▶ [WHAT THE TASK ASKS]:
How many lines in the data below include the word "came"? Respond with the number, nothing more.

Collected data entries

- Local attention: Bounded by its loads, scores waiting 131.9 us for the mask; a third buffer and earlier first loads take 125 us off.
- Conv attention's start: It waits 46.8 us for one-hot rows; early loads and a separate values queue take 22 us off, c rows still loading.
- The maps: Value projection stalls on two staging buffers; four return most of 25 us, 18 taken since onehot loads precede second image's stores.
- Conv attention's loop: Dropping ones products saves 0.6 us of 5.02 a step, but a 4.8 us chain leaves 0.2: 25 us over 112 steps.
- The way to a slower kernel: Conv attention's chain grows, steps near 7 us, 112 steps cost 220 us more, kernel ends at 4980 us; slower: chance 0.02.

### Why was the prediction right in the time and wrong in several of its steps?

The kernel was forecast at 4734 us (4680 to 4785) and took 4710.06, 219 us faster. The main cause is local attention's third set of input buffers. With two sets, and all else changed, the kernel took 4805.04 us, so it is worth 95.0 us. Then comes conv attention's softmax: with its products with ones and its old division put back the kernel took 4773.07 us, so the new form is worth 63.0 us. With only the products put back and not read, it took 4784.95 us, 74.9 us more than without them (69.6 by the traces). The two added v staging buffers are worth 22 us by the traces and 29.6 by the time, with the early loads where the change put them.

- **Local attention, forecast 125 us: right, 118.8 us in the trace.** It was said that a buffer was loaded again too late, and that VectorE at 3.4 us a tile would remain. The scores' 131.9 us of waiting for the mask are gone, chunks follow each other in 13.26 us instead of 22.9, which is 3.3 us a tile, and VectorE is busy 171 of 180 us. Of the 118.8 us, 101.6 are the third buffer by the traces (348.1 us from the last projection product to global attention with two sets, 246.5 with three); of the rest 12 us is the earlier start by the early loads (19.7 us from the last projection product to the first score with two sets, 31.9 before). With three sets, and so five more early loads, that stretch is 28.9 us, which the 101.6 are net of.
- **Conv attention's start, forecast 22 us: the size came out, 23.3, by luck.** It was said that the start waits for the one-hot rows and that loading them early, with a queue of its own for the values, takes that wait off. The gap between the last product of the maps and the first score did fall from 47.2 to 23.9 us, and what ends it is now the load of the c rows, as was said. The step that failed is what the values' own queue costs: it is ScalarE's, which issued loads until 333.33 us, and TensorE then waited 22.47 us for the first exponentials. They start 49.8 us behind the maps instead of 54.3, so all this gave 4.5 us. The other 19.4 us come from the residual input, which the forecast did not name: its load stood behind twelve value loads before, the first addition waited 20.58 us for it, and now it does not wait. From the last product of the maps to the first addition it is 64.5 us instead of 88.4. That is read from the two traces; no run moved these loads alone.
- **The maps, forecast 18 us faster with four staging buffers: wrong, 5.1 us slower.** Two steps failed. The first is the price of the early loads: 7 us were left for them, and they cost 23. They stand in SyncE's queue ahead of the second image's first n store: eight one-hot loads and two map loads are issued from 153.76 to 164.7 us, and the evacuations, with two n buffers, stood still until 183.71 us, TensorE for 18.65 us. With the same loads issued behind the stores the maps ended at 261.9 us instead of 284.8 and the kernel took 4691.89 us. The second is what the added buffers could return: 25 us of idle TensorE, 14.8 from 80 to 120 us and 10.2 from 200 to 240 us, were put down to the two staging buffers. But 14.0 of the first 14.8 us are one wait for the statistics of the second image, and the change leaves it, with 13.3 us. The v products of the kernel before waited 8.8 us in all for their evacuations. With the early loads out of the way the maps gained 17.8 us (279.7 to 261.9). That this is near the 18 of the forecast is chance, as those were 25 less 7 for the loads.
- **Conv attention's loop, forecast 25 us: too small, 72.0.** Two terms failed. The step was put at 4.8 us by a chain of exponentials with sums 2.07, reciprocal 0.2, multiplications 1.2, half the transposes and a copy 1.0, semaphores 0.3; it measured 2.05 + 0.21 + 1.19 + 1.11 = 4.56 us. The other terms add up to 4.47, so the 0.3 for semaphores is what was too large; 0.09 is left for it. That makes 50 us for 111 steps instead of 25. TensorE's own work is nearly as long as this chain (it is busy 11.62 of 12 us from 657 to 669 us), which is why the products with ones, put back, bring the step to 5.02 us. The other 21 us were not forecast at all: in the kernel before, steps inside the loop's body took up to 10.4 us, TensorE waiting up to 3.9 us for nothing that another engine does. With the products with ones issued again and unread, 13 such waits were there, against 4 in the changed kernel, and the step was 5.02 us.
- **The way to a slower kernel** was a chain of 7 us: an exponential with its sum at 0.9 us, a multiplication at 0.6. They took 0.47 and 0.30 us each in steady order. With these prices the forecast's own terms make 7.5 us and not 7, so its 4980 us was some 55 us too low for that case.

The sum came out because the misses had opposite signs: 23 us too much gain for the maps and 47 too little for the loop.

▶ [RESPONSE AREA]:
2